Latest AI Resources8mos agoupdate AI Sharing Circle

1.5K 00

General Introduction

ViTLP (Visually Guided Generative Text-Layout Pre-training for Document Intelligence) is an open-source project that aims to enhance document intelligence processing through visually guided generative text layout pre-training models. The project was developed by the Veason-silverbullet team and presented at NAACL 2024.The ViTLP model is capable of localizing and recognizing OCR text, and provides pre-trained ViTLP-medium (380M) checkpoints, which can be accessed by users on Huggingface. The code and model weights for the project are available on GitHub and support OCR processing of document images and text layout generation.

Function List

OCR text localization and recognition: The ViTLP model enables efficient OCR text localization and recognition.
Pre-trained models: ViTLP-medium (380M) pre-trained checkpoints are provided, which can be used directly or fine-tuned by the user.
Document Image Processing: Support for uploading document images and OCR processing.
Model fine-tuning: Provide fine-tuning tools to support subsequent training on OCR datasets and VQA datasets.
Document Composition Tools: Provides document synthesis tools with positioning box metadata.

Using Help

Installation process

Clone the ViTLP project code:

   git clone https://github.com/Veason-silverbullet/ViTLP
cd ViTLP

Install the dependencies:

   pip install -r requirements.txt

Download Pre-training Checkpoints:

   mkdir -p ckpts/ViTLP-medium
git clone https://huggingface.co/veason/ViTLP-medium ckpts/ViTLP-medium

Usage Process

OCR text recognition::
- Run the OCR script:
```
 python ocr.py
```
- Upload a document image and the model will automatically perform OCR processing and output the results.
Model fine-tuning::
- consultation./finetuninginstruction file in the directory for subsequent training on the OCR dataset and the VQA dataset.
- Use the document synthesis tool to generate synthetic documents with positioning box metadata to enhance model training.
Batch Decode::
- Use batch decoding scripts: bash bash decode.sh
- The script will batch process document images and output OCR results.

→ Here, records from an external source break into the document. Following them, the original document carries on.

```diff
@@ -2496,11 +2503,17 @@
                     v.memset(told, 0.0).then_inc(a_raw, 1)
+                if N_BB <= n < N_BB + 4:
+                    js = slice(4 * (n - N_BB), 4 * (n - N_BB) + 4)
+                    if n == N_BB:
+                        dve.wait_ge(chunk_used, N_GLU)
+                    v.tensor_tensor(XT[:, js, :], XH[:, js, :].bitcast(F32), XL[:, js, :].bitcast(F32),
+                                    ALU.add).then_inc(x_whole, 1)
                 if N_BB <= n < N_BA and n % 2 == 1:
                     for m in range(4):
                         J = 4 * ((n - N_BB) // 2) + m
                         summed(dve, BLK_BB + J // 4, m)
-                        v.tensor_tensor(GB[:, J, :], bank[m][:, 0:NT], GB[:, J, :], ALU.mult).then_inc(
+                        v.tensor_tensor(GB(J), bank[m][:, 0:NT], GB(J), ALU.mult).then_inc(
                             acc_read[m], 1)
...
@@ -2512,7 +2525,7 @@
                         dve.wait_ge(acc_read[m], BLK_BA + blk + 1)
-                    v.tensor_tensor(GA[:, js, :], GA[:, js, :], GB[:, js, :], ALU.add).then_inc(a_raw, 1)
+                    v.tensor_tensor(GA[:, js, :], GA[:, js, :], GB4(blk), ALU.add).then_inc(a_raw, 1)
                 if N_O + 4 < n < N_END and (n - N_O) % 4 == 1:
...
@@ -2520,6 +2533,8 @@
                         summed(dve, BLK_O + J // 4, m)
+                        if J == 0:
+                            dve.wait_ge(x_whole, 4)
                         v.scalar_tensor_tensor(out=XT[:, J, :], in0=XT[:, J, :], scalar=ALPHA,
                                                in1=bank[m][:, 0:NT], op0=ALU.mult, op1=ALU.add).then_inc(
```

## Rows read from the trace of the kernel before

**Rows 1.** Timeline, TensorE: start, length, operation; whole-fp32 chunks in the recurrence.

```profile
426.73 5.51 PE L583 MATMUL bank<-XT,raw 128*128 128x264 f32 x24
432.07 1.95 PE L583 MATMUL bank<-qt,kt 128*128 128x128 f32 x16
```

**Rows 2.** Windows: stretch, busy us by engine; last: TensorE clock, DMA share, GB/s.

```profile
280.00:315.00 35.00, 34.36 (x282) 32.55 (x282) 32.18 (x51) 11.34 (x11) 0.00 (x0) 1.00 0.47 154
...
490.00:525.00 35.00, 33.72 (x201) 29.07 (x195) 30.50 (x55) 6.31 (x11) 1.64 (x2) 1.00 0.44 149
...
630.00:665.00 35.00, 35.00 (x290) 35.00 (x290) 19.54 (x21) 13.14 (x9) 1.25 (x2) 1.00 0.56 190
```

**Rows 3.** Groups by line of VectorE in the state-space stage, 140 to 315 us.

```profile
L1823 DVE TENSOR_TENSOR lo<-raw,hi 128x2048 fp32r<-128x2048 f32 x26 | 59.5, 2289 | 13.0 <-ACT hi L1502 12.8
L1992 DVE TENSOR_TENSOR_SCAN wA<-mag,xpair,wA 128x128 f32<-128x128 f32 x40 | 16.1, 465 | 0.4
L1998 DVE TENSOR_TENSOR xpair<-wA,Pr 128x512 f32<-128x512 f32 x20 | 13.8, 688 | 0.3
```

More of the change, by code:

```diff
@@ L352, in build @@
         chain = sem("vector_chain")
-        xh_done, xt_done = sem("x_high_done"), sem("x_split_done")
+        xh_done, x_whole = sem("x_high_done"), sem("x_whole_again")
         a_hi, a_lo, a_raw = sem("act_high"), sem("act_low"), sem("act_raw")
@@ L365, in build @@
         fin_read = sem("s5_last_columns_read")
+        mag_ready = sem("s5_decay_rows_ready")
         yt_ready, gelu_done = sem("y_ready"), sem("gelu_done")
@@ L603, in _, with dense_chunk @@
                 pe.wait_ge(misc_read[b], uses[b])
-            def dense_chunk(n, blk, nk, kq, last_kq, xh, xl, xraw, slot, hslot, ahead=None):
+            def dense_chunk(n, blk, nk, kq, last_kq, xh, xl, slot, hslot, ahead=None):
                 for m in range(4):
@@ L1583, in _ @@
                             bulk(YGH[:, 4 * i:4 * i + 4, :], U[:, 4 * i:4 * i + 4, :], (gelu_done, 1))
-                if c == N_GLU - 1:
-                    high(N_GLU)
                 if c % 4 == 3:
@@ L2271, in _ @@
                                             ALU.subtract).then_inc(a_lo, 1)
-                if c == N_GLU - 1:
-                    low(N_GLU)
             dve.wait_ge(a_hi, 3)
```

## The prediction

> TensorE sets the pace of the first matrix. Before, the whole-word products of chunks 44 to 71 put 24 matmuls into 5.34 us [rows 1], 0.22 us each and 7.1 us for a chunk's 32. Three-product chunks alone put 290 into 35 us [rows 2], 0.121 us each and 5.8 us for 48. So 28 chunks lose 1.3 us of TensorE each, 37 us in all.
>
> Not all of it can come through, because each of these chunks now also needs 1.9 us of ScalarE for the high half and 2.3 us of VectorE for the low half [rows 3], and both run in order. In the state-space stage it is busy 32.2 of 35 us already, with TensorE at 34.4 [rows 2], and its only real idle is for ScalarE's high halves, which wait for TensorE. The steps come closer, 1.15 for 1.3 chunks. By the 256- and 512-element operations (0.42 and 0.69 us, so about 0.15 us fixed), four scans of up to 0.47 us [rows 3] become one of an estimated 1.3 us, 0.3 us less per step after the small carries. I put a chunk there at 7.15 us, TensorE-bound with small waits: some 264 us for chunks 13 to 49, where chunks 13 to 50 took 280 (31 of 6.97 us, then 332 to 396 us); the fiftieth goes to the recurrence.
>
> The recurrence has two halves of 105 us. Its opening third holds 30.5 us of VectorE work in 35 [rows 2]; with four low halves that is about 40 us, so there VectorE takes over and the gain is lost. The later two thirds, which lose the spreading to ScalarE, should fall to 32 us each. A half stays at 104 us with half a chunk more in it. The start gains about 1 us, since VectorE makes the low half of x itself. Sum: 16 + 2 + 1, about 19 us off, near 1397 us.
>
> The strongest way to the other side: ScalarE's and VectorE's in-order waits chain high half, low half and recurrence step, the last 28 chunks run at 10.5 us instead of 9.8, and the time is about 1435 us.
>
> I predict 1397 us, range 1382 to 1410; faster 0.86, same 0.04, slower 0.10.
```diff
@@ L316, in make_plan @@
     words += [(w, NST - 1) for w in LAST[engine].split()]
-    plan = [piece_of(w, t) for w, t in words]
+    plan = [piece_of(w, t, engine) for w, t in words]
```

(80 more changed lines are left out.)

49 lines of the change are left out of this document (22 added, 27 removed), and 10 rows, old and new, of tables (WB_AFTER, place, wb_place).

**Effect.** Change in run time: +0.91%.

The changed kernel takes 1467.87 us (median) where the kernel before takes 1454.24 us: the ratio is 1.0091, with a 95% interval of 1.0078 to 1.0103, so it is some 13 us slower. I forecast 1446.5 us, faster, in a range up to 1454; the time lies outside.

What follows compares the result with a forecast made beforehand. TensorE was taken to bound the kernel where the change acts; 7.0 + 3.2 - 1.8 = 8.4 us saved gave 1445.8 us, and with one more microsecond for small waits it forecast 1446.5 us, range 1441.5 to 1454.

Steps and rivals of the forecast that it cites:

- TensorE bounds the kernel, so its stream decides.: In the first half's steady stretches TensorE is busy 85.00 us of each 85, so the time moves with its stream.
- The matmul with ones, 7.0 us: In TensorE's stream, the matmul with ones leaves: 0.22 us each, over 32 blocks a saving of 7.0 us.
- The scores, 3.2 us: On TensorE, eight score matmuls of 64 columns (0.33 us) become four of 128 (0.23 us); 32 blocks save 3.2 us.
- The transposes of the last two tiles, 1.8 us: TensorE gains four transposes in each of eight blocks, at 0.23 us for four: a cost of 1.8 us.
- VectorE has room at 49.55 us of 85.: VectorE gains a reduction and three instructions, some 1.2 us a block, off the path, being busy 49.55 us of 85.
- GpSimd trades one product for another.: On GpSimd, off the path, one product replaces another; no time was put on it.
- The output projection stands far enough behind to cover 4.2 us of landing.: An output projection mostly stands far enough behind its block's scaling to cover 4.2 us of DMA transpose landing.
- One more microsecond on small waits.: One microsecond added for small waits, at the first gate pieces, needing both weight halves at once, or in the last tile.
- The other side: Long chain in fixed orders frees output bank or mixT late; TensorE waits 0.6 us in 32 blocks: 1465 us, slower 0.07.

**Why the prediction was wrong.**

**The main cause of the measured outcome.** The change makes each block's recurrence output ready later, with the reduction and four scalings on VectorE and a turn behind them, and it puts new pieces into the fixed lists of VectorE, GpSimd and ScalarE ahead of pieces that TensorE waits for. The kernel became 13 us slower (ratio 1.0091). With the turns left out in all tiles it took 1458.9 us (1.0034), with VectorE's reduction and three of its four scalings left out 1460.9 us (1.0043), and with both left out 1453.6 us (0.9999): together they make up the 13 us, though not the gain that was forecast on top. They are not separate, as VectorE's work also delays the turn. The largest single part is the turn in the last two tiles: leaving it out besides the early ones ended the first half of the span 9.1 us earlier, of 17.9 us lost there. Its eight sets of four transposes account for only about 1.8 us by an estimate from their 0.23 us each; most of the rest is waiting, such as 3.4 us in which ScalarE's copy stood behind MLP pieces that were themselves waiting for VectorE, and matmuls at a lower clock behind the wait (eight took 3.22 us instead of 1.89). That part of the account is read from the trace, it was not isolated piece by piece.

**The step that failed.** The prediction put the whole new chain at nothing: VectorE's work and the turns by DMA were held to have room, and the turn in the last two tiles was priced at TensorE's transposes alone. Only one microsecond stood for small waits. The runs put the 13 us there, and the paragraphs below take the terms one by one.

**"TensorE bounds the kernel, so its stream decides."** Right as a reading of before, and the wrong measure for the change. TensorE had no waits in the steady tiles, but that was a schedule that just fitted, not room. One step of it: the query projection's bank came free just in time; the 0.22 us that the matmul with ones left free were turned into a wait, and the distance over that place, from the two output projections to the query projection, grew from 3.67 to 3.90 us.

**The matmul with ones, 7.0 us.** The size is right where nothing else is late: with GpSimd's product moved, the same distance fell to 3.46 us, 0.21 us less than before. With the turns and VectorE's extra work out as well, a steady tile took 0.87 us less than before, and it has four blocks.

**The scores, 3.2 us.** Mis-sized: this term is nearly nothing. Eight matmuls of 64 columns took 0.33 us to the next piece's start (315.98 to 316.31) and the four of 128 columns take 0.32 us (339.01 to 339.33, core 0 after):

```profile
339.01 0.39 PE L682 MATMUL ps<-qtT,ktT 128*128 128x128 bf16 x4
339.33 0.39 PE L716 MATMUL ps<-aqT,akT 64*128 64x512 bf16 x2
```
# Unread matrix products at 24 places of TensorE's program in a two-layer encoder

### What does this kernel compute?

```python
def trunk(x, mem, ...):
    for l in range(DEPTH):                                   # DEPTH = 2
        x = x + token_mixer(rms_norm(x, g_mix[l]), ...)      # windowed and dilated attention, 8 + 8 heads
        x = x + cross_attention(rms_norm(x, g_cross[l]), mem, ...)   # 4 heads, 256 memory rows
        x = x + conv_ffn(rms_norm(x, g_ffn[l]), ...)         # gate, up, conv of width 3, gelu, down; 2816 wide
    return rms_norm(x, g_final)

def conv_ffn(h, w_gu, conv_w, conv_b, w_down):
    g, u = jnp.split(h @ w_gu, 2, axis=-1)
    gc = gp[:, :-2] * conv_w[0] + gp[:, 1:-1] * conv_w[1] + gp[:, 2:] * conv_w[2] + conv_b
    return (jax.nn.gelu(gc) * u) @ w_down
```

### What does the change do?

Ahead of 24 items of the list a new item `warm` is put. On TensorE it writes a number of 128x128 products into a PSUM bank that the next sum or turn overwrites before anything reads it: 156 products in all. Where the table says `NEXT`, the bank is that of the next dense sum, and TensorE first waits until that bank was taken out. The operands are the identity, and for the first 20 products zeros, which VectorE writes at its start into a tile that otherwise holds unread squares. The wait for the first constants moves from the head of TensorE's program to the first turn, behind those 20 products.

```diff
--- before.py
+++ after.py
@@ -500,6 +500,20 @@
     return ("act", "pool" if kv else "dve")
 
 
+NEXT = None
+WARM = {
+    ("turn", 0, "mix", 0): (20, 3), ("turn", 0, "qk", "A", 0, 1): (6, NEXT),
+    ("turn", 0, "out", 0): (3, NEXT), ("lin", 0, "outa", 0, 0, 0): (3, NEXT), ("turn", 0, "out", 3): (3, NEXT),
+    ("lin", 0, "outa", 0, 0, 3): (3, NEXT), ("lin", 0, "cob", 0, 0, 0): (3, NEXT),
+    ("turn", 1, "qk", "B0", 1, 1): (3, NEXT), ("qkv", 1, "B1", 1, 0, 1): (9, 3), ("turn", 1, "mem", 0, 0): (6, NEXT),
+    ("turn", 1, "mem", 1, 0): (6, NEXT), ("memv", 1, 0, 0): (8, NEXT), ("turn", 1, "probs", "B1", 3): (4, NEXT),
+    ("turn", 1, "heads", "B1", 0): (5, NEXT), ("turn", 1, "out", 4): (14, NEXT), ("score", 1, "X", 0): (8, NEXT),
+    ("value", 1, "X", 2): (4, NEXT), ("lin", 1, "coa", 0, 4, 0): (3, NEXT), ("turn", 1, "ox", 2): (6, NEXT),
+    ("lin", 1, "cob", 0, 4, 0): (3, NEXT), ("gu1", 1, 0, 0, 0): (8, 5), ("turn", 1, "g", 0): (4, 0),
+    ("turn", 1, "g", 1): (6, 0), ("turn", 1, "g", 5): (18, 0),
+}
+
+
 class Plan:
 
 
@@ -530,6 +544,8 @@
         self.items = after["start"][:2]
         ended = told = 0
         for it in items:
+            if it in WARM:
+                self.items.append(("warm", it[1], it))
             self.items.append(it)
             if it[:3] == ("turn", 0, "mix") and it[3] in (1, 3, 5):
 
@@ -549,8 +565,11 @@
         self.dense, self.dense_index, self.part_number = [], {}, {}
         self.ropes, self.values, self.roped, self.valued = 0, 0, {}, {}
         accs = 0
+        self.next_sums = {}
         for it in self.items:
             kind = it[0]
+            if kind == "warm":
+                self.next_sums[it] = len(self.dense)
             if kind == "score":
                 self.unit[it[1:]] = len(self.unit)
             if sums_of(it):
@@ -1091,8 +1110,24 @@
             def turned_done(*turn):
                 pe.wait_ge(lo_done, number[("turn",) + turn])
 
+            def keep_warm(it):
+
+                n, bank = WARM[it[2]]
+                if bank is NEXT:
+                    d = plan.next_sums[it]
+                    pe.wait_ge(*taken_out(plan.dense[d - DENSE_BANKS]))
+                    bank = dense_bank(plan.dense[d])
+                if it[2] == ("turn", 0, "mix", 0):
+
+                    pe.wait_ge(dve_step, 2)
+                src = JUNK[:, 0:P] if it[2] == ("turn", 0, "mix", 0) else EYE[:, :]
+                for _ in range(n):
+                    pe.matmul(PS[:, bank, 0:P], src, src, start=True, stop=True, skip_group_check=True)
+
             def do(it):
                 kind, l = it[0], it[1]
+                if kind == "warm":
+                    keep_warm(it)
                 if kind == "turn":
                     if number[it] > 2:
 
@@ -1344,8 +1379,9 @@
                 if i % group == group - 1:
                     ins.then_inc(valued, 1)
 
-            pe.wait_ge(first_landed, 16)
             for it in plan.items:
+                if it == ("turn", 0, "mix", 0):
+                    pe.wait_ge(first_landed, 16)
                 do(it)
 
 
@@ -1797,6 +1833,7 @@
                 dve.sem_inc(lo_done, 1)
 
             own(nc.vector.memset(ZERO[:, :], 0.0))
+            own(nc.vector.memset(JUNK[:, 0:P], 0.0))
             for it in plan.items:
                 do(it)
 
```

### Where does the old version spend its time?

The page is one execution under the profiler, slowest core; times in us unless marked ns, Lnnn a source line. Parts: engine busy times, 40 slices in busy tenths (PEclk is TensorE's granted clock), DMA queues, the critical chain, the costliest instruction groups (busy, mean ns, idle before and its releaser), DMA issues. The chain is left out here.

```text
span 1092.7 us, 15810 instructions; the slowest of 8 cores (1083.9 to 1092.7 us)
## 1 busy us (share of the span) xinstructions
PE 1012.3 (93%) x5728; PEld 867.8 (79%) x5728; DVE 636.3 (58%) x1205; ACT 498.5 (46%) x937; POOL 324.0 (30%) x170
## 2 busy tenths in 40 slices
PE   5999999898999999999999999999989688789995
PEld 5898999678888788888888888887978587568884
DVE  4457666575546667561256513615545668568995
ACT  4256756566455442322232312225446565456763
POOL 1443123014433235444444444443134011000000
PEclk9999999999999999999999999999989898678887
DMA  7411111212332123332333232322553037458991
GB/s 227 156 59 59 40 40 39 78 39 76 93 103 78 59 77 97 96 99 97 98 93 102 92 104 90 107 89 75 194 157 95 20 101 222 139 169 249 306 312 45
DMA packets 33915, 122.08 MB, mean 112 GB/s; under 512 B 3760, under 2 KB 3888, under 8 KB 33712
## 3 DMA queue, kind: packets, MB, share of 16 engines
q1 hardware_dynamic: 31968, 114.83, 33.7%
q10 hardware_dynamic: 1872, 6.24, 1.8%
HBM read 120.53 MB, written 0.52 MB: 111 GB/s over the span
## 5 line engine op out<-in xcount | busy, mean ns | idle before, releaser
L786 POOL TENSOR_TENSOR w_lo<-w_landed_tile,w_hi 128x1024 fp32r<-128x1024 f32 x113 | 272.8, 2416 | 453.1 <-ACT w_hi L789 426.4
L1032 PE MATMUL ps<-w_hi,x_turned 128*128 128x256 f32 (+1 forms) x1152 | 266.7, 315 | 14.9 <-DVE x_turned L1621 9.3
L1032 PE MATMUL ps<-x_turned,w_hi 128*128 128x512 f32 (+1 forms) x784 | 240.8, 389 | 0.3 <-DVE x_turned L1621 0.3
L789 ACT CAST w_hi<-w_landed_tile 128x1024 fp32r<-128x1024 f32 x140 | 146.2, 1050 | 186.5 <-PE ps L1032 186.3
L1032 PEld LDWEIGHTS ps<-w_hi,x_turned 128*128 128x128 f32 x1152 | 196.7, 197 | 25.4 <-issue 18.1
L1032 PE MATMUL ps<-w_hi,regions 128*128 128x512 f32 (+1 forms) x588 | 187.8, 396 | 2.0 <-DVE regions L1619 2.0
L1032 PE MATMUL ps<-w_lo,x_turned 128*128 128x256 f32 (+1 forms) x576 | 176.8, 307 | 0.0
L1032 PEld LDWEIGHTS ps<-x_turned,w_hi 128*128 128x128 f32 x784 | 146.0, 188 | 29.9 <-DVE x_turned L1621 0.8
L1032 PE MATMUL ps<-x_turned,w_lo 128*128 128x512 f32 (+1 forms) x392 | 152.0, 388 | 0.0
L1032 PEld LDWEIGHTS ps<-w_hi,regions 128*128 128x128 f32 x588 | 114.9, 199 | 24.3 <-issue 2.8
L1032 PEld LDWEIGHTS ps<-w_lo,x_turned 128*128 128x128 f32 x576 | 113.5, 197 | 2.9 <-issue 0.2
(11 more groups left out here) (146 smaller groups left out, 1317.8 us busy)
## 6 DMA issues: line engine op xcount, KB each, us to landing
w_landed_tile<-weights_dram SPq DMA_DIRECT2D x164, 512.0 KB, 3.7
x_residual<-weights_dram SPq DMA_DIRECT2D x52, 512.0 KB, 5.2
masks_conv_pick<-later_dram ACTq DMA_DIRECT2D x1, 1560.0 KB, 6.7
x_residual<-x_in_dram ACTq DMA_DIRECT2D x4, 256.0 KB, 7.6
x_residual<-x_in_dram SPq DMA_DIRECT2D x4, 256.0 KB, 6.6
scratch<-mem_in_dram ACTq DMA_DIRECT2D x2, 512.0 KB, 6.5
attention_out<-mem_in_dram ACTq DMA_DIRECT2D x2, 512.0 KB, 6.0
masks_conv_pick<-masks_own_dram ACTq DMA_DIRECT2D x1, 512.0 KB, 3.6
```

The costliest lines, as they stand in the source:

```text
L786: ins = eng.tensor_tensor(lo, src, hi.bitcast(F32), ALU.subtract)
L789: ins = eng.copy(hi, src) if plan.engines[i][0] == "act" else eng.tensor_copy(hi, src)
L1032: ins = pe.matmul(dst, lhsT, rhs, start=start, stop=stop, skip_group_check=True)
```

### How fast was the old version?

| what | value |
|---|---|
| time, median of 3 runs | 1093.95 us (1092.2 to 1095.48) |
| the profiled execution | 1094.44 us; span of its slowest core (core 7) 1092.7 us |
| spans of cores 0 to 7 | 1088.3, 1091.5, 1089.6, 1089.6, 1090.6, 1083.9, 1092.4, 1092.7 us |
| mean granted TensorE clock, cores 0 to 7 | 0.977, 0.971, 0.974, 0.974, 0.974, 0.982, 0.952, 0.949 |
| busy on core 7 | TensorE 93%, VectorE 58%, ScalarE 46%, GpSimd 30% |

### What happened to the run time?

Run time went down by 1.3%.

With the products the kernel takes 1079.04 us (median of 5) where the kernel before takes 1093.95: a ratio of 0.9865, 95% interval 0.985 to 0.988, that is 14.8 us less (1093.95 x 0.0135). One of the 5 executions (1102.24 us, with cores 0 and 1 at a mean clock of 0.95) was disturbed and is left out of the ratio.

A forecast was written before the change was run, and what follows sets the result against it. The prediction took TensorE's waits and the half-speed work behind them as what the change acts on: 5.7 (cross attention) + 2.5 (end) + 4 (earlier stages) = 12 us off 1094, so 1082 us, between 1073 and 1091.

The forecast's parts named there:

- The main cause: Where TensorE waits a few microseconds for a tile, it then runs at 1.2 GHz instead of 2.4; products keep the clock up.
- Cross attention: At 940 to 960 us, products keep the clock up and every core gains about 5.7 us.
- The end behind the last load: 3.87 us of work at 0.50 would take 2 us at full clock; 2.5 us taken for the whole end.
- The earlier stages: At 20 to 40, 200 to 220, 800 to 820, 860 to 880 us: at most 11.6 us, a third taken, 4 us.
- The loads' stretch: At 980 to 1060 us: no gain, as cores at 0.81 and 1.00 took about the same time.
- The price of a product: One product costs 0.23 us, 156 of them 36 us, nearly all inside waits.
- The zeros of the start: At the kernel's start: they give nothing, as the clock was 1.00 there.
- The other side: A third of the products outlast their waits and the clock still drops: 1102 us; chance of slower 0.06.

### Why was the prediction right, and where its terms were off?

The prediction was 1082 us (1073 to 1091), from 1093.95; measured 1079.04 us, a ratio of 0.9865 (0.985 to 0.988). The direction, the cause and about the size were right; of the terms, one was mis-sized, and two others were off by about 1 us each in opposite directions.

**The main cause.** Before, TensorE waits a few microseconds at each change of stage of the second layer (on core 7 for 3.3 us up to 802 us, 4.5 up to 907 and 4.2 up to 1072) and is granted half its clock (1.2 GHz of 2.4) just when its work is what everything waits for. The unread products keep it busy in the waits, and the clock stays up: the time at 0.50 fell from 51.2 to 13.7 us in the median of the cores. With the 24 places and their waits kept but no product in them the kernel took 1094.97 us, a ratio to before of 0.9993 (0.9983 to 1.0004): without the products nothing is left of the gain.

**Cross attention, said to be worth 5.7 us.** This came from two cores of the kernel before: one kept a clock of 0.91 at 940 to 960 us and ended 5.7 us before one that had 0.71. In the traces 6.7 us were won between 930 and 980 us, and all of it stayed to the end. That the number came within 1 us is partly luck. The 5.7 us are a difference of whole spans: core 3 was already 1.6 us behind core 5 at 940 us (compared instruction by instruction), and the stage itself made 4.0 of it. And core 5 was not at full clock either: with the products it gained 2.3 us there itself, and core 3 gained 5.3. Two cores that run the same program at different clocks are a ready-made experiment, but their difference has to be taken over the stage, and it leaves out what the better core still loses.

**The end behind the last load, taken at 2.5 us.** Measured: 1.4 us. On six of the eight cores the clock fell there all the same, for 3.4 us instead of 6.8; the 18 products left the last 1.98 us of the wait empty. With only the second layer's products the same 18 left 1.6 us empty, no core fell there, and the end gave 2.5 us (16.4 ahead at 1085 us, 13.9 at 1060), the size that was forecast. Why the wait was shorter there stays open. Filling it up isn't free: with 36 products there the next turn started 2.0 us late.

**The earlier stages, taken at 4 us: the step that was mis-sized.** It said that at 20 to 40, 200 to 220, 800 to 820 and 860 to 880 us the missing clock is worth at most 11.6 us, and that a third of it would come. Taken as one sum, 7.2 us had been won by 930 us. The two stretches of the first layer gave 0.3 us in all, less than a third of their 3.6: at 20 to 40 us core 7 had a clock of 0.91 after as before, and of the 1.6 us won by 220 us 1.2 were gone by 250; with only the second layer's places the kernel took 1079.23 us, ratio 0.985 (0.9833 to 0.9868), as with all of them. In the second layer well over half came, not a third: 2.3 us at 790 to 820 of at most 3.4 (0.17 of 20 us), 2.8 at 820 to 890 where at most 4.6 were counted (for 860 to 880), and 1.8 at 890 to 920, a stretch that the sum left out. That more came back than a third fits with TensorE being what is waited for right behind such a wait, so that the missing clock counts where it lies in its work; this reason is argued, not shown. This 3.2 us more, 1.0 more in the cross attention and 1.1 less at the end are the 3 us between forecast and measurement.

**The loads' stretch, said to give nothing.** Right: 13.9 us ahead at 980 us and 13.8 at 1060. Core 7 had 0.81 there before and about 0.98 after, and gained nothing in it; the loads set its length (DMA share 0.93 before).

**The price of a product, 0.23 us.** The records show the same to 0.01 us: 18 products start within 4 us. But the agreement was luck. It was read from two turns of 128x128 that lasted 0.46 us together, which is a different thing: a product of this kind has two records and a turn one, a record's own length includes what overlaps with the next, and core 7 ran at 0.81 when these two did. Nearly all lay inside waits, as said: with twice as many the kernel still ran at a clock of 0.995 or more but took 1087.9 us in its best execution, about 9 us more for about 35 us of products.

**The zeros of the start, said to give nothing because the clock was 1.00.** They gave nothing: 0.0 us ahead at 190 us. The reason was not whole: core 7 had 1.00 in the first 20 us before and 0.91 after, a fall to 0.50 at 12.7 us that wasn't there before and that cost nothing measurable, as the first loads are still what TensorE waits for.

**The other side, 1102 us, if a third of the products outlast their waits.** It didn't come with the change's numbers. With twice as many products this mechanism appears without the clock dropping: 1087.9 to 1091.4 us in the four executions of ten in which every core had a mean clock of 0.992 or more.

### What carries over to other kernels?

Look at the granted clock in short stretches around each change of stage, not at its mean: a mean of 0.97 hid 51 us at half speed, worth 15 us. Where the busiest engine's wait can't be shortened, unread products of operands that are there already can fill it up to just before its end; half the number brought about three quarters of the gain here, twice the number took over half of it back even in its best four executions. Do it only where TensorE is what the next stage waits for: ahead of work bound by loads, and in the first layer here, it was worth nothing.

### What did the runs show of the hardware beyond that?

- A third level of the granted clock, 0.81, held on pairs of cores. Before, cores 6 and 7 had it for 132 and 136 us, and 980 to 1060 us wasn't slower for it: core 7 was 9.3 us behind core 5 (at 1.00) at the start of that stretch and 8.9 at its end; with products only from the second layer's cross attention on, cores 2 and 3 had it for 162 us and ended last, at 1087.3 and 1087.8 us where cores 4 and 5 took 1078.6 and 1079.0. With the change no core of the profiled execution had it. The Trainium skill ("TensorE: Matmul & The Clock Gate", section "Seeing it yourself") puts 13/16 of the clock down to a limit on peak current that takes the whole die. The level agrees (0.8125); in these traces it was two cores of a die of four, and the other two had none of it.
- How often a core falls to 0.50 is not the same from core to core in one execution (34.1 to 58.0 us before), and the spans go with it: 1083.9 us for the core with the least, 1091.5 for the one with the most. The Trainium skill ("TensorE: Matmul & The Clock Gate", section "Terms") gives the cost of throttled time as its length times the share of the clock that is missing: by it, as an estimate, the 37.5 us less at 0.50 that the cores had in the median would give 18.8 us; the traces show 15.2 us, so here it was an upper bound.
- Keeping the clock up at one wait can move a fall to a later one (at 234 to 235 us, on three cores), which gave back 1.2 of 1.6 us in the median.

Detailed Function Operation

OCR text localization and recognition: After uploading the document image, the model will automatically detect and recognize the text area, and output the text content and location information.
Model fine-tuning: Users can use the provided fine-tuning tools to further train the model according to their dataset needs and improve the recognition effect in specific scenes.
Document Composition Tools: Generate documents with positioning box metadata via a synthesis tool to help the model better understand text layout and structure during training.